(Stored data)
+-------+

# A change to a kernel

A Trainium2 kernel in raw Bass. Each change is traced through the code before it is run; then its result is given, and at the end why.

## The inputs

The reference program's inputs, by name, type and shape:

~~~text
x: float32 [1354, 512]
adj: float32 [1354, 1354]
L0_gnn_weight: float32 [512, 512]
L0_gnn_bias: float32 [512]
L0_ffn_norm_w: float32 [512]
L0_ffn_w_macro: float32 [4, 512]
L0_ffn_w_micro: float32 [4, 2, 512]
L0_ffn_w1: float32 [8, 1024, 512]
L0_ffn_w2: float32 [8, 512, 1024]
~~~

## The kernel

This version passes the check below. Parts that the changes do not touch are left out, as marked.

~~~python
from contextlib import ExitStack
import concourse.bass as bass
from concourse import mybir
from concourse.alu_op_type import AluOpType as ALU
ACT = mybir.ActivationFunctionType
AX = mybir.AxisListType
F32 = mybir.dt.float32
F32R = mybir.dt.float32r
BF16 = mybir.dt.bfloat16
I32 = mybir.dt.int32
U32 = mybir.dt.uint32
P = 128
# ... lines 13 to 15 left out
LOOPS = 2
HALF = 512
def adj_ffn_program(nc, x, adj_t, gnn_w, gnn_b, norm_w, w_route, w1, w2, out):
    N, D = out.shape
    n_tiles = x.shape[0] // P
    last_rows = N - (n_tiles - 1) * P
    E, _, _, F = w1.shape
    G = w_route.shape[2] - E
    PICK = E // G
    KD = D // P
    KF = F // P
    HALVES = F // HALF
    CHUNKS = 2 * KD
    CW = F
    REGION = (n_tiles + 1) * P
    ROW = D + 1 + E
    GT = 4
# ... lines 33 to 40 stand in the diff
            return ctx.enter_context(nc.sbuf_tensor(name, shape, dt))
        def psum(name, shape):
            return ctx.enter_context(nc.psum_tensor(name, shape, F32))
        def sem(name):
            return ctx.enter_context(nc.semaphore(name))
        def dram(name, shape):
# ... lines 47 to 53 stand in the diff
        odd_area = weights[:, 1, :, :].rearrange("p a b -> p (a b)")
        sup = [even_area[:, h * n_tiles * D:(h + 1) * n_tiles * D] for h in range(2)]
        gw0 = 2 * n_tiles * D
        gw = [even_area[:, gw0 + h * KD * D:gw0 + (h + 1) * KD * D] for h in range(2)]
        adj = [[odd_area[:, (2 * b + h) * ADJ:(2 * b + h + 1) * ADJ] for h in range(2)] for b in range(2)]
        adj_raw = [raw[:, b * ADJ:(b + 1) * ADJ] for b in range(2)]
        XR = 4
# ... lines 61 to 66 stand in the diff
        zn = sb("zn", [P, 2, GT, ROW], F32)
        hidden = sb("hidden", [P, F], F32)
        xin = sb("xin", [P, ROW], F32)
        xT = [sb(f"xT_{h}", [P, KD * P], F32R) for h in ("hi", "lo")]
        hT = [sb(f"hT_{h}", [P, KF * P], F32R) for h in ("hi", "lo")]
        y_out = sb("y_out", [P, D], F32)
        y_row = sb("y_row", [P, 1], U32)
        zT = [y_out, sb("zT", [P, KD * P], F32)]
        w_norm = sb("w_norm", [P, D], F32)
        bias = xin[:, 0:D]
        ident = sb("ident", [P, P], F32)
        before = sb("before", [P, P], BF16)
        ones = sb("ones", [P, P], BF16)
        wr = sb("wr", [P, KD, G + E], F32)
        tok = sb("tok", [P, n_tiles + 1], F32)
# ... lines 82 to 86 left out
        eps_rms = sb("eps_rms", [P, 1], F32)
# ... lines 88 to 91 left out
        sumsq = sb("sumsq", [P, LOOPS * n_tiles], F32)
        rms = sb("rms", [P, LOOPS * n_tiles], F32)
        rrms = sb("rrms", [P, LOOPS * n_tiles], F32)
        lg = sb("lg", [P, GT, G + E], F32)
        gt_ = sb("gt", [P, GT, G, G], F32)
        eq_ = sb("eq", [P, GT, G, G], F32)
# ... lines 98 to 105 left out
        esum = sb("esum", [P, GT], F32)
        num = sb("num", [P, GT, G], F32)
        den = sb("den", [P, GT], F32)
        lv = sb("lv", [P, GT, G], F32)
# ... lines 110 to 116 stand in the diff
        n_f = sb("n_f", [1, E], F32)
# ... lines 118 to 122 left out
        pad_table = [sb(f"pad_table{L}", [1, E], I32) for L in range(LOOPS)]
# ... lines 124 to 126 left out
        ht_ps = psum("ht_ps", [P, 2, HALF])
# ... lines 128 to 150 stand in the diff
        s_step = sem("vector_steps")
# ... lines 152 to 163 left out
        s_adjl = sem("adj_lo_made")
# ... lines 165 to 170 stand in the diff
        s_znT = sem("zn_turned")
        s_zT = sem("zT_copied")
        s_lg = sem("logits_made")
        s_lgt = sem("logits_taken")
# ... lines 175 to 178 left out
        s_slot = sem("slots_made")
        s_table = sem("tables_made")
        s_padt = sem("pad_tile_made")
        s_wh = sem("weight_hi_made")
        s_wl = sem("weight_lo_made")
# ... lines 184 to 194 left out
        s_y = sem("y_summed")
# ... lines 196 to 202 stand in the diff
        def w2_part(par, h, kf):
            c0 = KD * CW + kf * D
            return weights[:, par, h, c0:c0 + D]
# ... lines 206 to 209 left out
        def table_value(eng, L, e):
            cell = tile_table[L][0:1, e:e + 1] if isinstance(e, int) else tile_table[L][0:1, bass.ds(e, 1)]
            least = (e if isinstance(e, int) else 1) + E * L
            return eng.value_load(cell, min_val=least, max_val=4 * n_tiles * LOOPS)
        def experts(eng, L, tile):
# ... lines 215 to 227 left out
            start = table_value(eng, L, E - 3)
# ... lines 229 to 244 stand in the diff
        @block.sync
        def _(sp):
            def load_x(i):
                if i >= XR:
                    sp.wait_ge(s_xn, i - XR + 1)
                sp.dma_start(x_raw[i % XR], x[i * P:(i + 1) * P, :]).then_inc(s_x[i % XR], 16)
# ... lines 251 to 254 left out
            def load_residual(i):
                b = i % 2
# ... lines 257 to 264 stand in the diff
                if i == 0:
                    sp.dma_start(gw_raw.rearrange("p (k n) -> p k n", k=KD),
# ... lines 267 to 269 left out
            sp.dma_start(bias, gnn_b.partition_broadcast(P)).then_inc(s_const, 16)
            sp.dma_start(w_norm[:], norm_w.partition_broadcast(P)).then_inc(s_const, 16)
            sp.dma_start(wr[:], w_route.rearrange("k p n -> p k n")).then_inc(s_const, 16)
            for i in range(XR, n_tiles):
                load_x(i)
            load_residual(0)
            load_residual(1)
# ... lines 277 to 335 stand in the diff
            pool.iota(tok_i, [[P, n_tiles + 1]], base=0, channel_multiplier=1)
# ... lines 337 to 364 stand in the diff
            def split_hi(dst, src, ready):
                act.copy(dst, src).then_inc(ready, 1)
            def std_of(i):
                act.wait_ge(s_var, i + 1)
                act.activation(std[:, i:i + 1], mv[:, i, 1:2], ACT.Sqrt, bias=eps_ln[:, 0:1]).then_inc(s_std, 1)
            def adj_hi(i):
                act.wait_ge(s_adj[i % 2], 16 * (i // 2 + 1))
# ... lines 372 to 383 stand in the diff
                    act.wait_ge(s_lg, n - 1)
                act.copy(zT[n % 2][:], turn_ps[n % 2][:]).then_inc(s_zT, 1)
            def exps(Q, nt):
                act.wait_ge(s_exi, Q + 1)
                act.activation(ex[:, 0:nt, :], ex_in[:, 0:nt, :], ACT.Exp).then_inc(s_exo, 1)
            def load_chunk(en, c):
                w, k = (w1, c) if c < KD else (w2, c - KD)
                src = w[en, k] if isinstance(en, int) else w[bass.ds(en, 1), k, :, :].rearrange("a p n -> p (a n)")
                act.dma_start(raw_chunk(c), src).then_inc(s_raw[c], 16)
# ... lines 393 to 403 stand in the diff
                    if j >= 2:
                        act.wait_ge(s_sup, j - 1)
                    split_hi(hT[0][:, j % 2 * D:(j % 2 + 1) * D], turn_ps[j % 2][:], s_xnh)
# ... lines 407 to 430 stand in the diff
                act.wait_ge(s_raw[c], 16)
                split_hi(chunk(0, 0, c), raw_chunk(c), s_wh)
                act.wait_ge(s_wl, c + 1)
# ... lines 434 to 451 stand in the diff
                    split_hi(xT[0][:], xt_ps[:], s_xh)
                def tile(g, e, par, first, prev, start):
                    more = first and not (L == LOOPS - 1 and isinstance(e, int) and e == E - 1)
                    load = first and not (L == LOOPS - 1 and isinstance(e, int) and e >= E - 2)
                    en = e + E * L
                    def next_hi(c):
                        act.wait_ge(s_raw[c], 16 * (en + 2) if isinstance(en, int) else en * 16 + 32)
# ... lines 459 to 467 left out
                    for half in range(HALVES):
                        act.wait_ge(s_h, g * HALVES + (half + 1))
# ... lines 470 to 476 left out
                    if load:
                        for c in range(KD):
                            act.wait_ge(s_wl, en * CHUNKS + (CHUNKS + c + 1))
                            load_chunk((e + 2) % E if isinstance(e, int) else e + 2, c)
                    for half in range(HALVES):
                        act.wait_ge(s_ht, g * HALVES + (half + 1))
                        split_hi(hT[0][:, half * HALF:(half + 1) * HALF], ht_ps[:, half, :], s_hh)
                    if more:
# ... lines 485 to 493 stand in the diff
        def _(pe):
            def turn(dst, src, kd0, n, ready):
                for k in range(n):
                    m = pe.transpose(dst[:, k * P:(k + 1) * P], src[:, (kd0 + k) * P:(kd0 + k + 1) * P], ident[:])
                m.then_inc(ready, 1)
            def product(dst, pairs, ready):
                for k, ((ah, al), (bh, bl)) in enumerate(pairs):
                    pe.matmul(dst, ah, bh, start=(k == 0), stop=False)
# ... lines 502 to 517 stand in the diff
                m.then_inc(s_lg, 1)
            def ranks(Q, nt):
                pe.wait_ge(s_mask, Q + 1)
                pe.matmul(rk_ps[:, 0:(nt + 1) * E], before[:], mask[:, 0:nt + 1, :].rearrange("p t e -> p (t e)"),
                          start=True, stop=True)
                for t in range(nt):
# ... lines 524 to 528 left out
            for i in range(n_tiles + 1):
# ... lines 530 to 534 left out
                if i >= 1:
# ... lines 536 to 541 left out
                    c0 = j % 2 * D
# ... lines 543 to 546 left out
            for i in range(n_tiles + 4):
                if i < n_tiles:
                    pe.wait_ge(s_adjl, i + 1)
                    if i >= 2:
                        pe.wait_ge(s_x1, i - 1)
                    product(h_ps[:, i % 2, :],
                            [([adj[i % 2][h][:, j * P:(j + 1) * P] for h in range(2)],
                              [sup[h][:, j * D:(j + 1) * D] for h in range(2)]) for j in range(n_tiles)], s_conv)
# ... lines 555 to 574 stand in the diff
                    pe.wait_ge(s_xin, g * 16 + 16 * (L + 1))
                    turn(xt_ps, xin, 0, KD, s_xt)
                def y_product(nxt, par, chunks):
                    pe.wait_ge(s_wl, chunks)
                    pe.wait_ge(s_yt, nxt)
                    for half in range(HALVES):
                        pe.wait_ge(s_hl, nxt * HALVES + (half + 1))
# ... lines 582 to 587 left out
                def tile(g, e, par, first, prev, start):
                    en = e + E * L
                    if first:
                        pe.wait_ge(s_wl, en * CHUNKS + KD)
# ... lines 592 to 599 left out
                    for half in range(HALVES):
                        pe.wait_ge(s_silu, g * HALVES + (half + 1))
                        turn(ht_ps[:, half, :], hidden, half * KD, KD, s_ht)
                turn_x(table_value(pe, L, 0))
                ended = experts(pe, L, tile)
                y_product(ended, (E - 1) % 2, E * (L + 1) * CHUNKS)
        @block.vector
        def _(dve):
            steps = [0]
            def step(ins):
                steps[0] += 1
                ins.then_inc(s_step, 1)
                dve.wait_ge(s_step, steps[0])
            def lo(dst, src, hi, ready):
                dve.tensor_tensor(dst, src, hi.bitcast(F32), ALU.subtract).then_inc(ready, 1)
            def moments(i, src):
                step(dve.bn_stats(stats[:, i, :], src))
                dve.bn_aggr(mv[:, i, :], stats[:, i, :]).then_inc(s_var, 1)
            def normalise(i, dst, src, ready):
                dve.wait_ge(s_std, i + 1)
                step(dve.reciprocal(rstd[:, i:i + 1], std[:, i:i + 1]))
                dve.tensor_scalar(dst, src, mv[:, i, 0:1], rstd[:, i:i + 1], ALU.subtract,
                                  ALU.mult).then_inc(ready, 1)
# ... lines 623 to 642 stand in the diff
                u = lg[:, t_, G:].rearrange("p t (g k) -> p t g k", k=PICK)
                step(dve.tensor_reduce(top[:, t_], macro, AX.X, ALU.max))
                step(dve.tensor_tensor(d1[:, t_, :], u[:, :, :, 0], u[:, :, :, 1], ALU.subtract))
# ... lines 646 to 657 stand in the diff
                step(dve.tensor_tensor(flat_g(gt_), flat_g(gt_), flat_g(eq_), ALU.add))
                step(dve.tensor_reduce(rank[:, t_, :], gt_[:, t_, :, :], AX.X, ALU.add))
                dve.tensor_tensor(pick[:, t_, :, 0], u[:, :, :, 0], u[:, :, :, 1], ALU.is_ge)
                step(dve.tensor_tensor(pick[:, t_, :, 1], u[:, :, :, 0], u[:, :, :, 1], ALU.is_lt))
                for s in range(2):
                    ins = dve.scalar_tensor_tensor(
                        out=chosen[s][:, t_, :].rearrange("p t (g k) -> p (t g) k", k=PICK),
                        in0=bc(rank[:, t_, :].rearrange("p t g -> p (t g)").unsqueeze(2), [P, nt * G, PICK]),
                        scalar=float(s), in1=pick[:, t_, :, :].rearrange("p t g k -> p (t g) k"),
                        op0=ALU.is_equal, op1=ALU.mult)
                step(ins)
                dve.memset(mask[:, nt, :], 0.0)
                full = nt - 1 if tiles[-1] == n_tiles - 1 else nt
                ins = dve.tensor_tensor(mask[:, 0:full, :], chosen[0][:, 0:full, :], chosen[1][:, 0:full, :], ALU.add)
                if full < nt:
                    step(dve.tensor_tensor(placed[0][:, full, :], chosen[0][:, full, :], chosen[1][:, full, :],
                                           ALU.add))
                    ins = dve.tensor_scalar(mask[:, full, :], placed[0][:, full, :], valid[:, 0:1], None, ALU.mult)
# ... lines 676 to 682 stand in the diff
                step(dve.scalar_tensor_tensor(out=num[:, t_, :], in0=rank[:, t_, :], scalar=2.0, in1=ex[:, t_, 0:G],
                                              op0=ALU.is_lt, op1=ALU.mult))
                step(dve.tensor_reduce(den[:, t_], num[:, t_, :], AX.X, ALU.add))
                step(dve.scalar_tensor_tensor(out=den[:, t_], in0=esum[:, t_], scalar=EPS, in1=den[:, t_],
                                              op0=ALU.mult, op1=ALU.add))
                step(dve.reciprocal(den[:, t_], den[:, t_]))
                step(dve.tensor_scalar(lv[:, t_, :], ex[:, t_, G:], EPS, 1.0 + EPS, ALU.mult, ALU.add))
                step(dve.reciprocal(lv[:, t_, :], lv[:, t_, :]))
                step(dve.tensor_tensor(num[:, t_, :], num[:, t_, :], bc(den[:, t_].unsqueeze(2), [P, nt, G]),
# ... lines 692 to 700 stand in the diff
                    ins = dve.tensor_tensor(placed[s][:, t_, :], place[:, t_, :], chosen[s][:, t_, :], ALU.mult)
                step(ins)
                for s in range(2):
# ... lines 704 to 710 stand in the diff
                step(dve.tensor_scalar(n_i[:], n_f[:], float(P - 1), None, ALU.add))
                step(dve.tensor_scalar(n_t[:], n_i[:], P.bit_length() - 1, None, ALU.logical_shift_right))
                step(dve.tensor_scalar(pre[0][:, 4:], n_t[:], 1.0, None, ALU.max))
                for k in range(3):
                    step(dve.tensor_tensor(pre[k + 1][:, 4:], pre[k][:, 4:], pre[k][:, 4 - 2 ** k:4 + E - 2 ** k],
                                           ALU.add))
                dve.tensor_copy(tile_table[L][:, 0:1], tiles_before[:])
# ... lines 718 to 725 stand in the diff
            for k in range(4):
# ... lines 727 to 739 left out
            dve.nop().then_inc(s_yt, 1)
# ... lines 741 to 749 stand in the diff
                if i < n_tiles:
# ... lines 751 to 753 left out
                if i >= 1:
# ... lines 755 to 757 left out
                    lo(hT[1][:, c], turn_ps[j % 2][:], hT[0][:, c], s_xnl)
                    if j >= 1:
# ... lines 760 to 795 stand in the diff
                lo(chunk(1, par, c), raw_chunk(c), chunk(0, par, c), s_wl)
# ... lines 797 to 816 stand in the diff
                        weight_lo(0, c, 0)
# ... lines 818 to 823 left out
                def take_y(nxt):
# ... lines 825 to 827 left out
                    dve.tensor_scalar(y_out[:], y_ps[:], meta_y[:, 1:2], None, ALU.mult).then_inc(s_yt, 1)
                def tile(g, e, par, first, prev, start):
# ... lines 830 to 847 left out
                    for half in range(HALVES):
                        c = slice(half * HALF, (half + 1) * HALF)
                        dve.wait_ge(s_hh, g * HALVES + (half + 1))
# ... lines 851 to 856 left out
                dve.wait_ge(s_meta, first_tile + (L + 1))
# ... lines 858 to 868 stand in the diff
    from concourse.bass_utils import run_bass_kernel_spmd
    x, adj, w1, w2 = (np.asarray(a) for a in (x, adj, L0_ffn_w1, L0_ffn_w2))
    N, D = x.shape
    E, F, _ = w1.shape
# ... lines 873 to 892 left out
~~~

+-------+

**WHAT TO PRODUCE:** Please write out, exactly as they appear, the lines from the line containing "dve.wait_ge(s_meta, first_tile +" through the last line of the records above, both included.

**COMPLETED EXERCISE:**
                dve.wait_ge(s_meta, first_tile + (L + 1))
# ... lines 858 to 868 stand in the diff
    from concourse.bass_utils import run_bass_kernel_spmd
    x, adj, w1, w2 = (np.asarray(a) for a in (x, adj, L0_ffn_w1, L0_ffn_w2))
    N, D = x.shape
    E, F, _ = w1.shape
# ... lines 873 to 892 left out
~~~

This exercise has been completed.